My advisor is Dr. Roger T.
Reliability of Information on the
World Wide Web
My dissertation research, to develop a measure of the reliability of information found on medical web pages, focuses on:
* Defining reliability of information in the medical domain.
* Determining features, which can be extracted from the page and the topology of the Web near the page, are good indicators of reliability.
* Learning to classify medical web pages based on their features.
To define reliability, I start with standards developed by library and information scientists (e.g. accuracy, authority, completeness, currency, objectivity), then consider document attributes specific to the Web (e.g. hub/authority, inlinks) and finally the standards from Evidence Based Medicine. (Validity of the final set of standards will be shown empirically.)
I use a variety of techniques from natural language processing, data mining and machine learning to extract features from web documents, which are indicative of reliability of medical information. My parser takes advantage of both the natural language and the html structure of the page. Some examples of features are: vector length of the page (in LSA semantic space), presence of subjective adjectives, presence of copyright, number of inlinks from outside the domain of the page. (Validity of the final set of features will be shown empirically.)
Given the set of features, I have been experimenting with decision trees (C4.5) and Na•ve Bayes, but will use Support Vector Machines to learn to classify the pages. At this time, I have promising classification results using straightforward hierarchal clustering based on the similarity of the documents in the LSA created semantic space.
Other Research Projects
Discourse Modeling with Latent Semantic Analysis (LSA): work with Dr. Peter Foltz (Computing Research Laboratory)
From January 2002 to present, I have worked for Dr. Peter Foltz, and as part of a research group with co-PIs, Dr. Foltz and Dr.
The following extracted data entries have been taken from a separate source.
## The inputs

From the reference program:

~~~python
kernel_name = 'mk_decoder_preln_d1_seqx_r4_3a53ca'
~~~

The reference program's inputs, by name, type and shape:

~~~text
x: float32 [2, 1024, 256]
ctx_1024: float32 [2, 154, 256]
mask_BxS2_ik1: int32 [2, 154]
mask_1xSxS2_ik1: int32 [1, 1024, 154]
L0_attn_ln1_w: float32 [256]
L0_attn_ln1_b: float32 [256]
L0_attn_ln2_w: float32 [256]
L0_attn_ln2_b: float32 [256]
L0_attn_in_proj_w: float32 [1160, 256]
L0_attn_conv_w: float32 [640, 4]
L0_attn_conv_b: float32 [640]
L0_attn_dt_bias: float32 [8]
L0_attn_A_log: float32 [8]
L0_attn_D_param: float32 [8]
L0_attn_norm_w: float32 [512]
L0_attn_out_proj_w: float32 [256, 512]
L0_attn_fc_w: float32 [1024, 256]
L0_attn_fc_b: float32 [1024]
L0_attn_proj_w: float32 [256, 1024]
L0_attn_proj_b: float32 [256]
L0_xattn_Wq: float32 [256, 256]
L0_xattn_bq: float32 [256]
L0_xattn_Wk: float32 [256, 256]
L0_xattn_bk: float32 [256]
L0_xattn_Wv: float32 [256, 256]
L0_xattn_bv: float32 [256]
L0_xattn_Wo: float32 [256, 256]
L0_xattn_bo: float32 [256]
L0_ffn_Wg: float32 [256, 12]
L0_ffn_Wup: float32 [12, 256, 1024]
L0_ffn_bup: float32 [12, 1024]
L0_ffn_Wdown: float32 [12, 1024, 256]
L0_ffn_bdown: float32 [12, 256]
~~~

Nancy Cooke at Arizona State East, funded by grants from ARL and ONR. My work with Dr. Foltz is on automatic discourse analysis in the team-communication domain. The ultimate goal is to have a real-time system that analyses the team discourse and provides feedback to team members and trainers or supervisors so that team performance can be improved on critical tasks.
My work has primarily centered on automatically discourse tagging using a predefined tag-set developed to categorized content of sequential team communication. My basic algorithm takes an utterance and uses LSA to find the most semantically similar utterances, which have previously been tagged, and estimates the most probable tag for the current utterance. I have improved the algorithm by adding some superficial syntactic features. We are in the process of investigating the correlation of tag counts and counts of tag sequences (e.g. bigrams) to overall team performance. Preliminary results confirm the findings of Bowers et al. Results are reported in Martin and Foltz NAACL 2004. A demo of this work can be found by clicking the "Discourse Analysis" link on http://bluff.nmsu.edu/~ahmed/.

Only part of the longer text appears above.